Over the course of the year, I have lost some friends and I know some people say that if they stop talking to you or don’t talk to you as much they aren’t your real friends. But here’s the thing there are people who are placed in your life for a short time and some for a long time. I do feel that things have changed with a lot of people but that happens. I miss them but there isn’t anything I can do about it. We all get busy with life and responsibilities. There are people who I still wish I had a chance to meet before I move but I know that with my chronic health problems that has made it hard to do that. It’s not my fault that I’m chronically ill and all I can do is move on. There will always be positive and encouraging people around to support me. I have reconnected with people I knew in high school and that connection has helped me with forgiving others and rebuilding those friendships.
I understand that I will be moving forward to something large with this move. It’s huge! I have never moved this far, let alone out of the country. It was something that I had hoped that I wouldn’t have to do as I wanted to stay right here where I was born and raised. However, certain events did not work out and my only other choice was to move.
I admit I will miss participating in my few hobbies such as couponing and receiving good free stuff. So that means no more mail! I LOVE receiving mail. I’m working on changing that by getting involved with crafts while I’m living in my new home and swap out postcards and handmade cards with others worldwide. I know that I’ll be able to do crafts while I’m there as my fibromyalgia pain goes down a bit. I think it would help me to get through intense homesickness. I’m trying to fight through the changes my chronic illnesses have forced upon me. They have completely changed the way I react, and act with others. I’m fighting through all of that.
The great things of this year included visiting family and having family visit us too.
I somehow managed to enjoy the little things in life such as finding ways to make myself laugh and keep a positive outlook of my life.
I have lost over 30 pounds in the last few months and while I have some ways to go I’m very happy to see the changes. I can thank going into an old exercise fitness workout called Richard Simmons’ Sweatin’ to the Oldies and walking. I really want to get his new 3 DVD set as he has some exercises for people like me.
Seeing the NASA Space Shuttle Endeavour at the California Science Center. I got very emotional seeing the shuttle as I have watched it take off into space and land many times in my life.
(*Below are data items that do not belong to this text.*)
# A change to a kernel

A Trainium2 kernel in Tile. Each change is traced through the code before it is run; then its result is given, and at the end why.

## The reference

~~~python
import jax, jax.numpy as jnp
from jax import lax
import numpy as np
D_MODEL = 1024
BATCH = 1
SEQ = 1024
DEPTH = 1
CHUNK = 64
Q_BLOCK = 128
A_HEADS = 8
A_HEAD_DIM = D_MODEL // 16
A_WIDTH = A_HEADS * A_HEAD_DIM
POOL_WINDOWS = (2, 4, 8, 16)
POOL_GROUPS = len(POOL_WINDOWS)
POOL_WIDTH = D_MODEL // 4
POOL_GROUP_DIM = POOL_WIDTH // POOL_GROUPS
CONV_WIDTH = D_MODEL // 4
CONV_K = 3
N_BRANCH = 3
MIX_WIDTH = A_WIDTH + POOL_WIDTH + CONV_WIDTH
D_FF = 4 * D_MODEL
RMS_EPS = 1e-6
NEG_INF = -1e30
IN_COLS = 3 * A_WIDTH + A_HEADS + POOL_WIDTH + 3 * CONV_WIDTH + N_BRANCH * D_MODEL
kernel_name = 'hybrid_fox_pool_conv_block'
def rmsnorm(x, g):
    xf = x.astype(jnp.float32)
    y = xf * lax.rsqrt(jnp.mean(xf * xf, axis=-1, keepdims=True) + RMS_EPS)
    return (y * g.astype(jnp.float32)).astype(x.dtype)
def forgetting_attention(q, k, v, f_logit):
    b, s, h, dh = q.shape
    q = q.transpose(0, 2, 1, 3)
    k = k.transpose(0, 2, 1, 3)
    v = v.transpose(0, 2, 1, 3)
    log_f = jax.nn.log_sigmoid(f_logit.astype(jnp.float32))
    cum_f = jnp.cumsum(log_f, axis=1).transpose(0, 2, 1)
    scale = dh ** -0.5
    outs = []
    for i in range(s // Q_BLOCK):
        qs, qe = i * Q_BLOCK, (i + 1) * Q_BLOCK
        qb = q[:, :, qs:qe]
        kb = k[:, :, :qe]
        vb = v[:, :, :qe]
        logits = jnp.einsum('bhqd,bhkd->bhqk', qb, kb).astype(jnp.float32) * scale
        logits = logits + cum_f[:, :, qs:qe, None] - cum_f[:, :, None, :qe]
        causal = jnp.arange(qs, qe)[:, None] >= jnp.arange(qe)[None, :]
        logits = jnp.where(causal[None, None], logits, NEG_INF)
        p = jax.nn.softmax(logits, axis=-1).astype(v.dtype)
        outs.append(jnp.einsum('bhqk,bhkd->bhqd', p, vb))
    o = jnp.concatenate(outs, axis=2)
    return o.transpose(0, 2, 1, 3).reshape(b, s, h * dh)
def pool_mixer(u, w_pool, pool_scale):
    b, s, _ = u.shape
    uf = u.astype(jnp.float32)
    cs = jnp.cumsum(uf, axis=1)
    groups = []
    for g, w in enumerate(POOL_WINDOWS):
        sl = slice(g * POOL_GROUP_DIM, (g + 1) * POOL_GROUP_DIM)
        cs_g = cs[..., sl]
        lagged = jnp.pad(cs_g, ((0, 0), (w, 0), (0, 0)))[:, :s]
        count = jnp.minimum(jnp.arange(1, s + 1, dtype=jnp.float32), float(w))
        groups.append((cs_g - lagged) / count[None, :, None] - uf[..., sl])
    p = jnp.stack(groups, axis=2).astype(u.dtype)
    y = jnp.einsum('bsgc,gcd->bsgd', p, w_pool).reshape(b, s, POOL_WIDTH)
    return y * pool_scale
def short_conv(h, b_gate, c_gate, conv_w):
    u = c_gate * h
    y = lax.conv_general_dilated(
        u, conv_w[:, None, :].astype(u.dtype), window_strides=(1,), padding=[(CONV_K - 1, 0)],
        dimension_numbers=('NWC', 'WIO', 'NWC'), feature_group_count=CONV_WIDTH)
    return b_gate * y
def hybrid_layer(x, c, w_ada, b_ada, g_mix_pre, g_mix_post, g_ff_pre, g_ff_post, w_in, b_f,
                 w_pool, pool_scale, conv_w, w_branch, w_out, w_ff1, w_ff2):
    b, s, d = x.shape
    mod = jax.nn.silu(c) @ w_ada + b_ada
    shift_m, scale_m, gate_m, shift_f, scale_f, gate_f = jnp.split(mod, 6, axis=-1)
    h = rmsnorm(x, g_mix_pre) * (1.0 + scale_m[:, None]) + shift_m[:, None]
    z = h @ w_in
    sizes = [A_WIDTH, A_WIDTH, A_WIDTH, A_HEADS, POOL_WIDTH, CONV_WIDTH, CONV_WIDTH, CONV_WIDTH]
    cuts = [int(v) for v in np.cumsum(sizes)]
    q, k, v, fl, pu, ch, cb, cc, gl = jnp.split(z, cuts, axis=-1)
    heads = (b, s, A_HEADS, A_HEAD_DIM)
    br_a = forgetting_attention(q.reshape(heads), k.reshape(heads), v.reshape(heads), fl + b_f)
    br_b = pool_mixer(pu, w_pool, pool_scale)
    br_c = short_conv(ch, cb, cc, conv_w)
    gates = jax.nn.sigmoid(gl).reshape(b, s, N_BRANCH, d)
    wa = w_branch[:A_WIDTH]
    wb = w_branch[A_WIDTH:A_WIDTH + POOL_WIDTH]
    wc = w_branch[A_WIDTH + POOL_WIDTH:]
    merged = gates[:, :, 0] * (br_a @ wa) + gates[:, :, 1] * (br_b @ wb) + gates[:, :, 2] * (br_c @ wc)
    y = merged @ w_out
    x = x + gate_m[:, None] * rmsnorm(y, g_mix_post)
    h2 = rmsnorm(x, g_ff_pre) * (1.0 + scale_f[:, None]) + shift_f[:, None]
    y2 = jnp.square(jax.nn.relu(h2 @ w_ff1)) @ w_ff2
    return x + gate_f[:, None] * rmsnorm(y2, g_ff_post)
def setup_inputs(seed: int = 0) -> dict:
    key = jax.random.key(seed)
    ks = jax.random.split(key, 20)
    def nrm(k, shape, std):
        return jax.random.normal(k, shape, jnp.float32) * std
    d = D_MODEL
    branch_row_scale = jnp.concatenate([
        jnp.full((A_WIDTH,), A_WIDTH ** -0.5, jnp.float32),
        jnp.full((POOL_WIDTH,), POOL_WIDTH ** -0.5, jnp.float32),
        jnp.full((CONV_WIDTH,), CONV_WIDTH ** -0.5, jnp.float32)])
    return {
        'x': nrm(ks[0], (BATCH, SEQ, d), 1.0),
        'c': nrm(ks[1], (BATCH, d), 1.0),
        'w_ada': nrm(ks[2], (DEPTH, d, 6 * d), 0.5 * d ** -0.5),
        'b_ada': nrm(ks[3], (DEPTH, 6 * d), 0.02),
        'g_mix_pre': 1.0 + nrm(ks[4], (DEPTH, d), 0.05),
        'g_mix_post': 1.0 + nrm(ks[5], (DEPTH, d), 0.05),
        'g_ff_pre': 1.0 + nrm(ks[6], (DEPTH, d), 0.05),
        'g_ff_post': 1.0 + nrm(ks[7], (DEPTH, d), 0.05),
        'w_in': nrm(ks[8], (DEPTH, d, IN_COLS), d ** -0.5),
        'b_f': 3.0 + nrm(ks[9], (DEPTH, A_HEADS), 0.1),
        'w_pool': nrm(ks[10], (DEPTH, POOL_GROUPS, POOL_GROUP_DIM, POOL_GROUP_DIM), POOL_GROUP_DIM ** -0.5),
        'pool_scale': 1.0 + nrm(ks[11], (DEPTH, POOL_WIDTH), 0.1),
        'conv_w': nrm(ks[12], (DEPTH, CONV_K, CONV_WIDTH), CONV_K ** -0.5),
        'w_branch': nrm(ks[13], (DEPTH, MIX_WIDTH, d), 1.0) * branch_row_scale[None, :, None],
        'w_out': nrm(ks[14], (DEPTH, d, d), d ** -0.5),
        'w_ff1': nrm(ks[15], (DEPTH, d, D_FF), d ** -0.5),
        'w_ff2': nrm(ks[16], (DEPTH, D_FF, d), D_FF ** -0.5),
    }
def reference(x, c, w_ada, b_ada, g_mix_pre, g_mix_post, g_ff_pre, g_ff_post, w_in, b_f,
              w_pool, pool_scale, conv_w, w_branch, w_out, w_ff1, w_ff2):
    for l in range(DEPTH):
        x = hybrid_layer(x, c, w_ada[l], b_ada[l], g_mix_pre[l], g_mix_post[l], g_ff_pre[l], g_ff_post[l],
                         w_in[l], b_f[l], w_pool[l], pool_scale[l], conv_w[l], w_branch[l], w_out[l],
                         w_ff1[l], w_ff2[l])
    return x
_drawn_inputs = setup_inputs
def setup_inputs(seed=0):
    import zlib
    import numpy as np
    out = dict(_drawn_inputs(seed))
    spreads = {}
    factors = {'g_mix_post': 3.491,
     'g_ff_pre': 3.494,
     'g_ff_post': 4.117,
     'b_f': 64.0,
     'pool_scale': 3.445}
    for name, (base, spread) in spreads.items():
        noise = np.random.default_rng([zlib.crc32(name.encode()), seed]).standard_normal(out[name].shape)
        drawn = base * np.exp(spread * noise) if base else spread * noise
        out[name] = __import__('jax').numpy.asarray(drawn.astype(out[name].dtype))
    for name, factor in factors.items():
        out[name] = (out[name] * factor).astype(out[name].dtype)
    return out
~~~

Space and exploration have always interested me.
Fight to keep a positive attitude and outlook. I may not have always succeeded but I remain hopeful even when hope seems hopeless. I know it’s not. I keep going through persevering.
Even right now I’m battling with the flu that has refused to leave my body which is nonstop fun with chronic illnesses. Despite all of this, I’m sitting up and trying to continuously move forward each day of my life.